India having uranium will not lead to the spread of nuclear weapons or lessen Australia’s reputations, says Rory Medcalf, a former arms diplomat, in The Age:
“A change of Labor policy would build a new foundation of non-discrimination, mutual respect, trust and partnership with a rising India. It would also help Australia catch up with a global non-proliferation order that is already adapting to India’s importance in the Asian century.
Current Labor policy insists that India can make electricity with Australian uranium only if it signs the 1970 nuclear non-proliferation treaty. But that rests on a political impossibility — expecting India to surrender its nuclear weapons while China and Pakistan keep theirs.”

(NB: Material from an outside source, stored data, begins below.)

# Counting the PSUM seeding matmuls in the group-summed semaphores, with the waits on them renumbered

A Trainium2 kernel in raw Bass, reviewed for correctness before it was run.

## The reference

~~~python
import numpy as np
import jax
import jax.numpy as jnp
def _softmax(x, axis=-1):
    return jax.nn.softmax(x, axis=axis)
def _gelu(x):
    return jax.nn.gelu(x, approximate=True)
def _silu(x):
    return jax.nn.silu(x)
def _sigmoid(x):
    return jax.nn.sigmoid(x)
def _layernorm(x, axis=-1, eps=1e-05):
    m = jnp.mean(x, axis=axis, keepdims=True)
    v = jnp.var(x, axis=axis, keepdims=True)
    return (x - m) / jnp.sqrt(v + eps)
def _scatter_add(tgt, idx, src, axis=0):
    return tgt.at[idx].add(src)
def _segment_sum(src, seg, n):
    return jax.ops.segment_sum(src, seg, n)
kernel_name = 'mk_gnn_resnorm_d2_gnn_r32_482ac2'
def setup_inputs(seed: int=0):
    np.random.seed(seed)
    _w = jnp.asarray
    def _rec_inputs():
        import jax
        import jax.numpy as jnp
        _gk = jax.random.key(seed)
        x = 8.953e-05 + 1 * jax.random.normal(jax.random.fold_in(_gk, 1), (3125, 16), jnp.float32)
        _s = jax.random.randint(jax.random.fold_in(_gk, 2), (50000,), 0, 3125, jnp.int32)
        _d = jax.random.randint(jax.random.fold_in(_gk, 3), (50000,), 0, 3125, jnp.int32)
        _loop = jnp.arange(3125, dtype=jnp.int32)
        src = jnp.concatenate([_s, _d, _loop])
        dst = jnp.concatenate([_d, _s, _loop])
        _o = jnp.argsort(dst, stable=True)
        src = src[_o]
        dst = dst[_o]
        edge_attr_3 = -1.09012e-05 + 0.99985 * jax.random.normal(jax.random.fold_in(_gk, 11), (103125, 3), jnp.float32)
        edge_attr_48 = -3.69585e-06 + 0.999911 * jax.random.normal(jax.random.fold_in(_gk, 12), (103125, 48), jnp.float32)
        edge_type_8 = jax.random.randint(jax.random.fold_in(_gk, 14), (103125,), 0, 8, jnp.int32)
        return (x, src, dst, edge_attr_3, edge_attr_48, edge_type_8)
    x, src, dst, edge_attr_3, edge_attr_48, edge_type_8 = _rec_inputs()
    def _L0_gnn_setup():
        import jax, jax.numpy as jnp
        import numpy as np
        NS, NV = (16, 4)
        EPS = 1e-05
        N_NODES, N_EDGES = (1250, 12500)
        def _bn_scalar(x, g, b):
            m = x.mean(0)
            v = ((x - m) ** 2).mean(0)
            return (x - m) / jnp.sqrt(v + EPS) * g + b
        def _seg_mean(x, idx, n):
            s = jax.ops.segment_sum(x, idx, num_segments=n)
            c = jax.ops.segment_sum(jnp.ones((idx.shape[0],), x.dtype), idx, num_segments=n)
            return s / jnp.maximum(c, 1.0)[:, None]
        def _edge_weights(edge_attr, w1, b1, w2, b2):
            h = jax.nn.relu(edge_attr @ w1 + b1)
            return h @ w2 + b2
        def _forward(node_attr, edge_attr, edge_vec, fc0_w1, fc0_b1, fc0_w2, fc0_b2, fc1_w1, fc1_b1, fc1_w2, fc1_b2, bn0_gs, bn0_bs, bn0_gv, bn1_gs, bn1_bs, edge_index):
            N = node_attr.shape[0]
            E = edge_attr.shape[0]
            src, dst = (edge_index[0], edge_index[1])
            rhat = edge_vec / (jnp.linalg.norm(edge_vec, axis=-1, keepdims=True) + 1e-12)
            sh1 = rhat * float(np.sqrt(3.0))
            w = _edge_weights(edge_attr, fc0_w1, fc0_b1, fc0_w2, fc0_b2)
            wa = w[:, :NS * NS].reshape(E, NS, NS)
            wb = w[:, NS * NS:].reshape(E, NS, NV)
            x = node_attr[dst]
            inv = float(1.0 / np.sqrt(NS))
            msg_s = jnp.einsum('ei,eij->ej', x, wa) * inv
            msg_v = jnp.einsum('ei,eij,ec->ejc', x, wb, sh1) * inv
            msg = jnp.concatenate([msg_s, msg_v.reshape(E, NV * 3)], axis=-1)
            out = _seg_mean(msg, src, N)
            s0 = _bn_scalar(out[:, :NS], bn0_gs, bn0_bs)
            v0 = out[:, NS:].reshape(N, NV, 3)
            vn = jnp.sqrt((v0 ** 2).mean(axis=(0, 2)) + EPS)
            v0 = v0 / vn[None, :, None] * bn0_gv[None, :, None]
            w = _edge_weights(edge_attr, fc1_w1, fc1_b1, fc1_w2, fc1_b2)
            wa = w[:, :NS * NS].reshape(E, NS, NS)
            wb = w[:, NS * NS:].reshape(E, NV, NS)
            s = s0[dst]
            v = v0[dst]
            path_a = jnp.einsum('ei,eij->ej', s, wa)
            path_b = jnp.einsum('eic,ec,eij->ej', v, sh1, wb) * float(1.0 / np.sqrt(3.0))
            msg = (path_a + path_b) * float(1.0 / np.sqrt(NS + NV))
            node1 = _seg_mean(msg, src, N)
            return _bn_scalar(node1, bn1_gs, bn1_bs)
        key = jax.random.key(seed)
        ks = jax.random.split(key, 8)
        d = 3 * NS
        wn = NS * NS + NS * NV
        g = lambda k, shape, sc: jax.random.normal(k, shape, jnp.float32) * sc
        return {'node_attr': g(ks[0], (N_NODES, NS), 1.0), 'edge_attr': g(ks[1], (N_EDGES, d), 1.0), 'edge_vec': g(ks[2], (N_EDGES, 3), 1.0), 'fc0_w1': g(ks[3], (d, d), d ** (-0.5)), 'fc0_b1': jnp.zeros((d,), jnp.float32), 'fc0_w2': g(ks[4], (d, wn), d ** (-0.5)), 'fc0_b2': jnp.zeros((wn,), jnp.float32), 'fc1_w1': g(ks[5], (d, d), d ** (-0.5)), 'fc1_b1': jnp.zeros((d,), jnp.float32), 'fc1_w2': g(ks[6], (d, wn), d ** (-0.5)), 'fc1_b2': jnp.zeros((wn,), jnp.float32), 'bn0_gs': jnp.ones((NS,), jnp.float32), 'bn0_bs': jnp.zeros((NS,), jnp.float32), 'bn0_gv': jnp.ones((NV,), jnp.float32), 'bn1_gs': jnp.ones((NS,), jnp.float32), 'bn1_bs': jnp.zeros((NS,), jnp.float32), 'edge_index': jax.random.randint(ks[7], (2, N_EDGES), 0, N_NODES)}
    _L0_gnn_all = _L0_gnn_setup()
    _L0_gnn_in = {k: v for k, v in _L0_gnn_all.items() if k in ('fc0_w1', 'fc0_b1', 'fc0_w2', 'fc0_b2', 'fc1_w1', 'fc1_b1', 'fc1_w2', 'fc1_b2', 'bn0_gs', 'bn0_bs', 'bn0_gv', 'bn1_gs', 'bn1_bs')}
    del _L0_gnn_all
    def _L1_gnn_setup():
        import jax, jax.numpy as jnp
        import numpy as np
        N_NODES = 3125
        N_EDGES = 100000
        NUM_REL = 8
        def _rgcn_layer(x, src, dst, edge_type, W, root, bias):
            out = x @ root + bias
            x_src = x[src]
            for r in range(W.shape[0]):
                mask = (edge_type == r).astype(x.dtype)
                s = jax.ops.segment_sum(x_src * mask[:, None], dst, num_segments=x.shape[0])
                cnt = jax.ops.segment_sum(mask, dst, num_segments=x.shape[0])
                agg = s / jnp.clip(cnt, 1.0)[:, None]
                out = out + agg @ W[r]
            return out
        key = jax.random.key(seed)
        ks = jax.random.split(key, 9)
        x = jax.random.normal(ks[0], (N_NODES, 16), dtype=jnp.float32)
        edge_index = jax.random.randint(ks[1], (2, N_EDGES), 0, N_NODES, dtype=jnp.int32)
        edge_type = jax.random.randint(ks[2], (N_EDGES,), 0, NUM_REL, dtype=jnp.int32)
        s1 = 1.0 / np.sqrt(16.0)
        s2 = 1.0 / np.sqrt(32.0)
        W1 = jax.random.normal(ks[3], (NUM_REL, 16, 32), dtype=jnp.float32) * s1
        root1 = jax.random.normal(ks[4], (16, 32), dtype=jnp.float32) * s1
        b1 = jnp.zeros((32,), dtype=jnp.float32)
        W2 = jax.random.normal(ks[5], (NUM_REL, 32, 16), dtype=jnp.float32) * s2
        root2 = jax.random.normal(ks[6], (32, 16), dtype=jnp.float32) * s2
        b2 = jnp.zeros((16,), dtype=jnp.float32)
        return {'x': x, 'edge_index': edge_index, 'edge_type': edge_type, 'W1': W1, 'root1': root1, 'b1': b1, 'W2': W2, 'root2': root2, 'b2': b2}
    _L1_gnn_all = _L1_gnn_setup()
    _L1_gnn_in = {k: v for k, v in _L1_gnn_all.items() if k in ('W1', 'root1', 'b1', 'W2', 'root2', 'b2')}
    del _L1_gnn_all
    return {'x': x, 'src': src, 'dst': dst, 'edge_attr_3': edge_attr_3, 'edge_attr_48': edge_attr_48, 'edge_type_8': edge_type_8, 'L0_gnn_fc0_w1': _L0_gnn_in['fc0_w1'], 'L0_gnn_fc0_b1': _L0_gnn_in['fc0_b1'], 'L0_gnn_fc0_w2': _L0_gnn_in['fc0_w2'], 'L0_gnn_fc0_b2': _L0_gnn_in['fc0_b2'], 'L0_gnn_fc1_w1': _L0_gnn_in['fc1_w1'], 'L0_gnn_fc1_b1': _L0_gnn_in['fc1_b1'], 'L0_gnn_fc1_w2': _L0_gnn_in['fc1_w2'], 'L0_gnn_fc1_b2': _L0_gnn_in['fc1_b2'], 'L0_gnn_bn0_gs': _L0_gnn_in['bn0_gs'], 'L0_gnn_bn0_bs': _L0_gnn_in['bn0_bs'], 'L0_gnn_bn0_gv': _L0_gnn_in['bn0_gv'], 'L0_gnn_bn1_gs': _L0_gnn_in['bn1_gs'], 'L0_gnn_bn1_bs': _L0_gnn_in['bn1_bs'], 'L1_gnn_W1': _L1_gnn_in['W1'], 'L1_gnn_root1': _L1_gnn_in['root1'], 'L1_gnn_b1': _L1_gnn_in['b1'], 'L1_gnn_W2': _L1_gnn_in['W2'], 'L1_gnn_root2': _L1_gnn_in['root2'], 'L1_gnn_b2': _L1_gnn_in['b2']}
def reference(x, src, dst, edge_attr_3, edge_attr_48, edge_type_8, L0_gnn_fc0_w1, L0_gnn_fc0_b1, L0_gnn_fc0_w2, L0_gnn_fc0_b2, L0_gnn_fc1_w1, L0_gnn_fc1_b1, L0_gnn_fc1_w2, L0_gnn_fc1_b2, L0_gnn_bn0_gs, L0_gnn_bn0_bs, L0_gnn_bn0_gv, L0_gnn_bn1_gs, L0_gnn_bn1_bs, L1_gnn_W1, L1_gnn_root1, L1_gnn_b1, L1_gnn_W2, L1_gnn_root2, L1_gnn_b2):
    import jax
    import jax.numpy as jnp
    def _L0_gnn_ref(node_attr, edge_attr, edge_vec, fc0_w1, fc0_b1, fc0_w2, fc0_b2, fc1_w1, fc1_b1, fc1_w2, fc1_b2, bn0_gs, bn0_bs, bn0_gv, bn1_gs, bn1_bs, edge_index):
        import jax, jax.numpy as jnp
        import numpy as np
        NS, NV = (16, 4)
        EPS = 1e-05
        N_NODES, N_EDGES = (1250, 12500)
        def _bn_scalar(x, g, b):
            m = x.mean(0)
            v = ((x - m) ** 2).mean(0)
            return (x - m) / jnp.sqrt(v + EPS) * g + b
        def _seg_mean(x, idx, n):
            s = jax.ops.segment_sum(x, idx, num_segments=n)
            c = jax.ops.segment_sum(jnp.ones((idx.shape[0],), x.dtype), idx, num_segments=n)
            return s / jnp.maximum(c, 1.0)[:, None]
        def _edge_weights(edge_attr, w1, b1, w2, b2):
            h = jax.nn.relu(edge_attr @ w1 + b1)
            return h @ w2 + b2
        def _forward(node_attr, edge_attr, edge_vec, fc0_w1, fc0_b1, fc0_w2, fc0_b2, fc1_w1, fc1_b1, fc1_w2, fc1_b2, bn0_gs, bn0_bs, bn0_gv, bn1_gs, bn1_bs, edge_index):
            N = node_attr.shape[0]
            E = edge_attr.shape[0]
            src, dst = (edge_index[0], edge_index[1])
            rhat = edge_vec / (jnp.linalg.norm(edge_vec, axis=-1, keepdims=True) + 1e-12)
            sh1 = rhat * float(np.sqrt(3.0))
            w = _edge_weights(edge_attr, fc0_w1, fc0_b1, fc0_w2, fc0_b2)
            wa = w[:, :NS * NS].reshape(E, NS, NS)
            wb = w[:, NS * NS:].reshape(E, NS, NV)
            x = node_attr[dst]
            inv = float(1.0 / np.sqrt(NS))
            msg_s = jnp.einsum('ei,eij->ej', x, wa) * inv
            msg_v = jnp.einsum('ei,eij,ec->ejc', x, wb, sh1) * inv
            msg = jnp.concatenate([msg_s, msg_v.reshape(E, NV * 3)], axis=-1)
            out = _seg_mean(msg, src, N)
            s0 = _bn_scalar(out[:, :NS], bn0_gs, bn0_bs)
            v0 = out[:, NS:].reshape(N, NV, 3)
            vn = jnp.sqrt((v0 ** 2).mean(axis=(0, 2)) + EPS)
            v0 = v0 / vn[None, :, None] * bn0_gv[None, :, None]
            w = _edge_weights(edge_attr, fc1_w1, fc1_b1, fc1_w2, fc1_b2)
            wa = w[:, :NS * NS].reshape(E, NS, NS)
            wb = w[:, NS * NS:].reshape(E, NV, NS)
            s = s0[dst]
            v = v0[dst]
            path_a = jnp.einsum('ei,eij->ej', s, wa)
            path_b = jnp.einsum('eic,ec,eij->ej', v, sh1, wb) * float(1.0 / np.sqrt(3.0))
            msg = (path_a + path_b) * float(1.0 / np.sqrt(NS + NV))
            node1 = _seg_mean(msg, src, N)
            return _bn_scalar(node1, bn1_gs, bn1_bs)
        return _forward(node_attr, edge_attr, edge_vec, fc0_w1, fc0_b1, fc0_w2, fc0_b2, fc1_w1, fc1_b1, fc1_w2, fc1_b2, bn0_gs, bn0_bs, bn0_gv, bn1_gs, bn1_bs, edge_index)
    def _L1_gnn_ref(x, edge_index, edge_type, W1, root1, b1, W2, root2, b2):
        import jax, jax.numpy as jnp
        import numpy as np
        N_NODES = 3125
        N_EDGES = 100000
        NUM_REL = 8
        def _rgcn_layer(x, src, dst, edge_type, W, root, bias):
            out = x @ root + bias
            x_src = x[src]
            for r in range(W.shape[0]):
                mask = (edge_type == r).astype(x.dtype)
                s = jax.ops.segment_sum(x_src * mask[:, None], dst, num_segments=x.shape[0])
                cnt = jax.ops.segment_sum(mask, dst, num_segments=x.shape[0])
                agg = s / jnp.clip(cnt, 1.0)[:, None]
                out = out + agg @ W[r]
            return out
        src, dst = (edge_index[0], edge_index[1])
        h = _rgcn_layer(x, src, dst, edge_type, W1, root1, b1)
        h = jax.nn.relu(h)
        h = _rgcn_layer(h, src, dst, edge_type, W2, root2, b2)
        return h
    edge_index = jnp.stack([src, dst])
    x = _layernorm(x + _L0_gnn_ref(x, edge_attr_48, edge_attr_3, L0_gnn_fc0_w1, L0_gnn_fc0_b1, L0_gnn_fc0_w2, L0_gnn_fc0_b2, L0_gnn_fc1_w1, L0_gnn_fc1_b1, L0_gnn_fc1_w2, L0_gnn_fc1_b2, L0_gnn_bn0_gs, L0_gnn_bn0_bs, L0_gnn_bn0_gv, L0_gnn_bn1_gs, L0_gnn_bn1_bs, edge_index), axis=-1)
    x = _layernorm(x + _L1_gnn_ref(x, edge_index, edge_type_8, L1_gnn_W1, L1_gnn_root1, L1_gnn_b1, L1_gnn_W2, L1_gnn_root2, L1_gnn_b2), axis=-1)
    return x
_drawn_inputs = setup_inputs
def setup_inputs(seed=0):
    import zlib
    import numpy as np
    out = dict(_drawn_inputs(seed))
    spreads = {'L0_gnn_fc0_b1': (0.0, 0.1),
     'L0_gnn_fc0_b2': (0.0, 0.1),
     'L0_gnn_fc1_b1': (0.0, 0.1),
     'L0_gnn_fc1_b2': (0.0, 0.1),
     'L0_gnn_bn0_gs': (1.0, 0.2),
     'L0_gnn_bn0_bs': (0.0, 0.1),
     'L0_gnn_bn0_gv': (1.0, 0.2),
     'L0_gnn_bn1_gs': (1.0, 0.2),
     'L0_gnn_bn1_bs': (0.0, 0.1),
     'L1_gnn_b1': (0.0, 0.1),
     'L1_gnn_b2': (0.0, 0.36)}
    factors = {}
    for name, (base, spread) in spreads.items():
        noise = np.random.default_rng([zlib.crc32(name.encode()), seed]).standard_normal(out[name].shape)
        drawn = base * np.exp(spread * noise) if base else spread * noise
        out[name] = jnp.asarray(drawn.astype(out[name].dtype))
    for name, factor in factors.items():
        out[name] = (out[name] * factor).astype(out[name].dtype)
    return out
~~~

Gillard’s speech this morning about job creation and the future of the Australian economy is unlikely to be a show of her leadership strength, says Dennis Shanahan in The Oz:
“In contrast, the extent to which factional leaders have had to go to fend off a major defeat for her on the floor of the conference she addresses this morning demonstrates that Gillard is still not confidently exercising her authority or earning enough respect to be given a victory by the rank and file.
What could have been an emphatically positive end to the first full year of minority government has turned into one of cautious optimism and uncertain authority.”
Asylum seekers:
Currently the party platform still supports the Malaysia Solution, although the High Court decision declared the move illegal and therefore it cannot be implemented.
Yesterday immigration minister Chris Bowen called for the number of humaniatrian refugees allowed in Australia each year be lifted from some 13,000 to 20,000, but that the government needed a regional policy — a la the Malaysia Solution — in order to do this safely.
“… Labor should stand solidly and clearly for regional arrangements which discourage dangerous boat journeys to Australia and that for the reasons of fiscal discipline and public confidence that you can have the conversation with the Australian people about increasing the refugee intake if you have the appropriate steps in place to discourage people taking that dangerous journey by boat,” said Bowen.
While the Left faction may agree with raising the number, it won’t agree with a refugee swap policy, reported James Massola in The Oz:
“Left convenor Doug Cameron said the refugee intake should be lifted, but the change should not be tied to the Malaysia people swap plan.”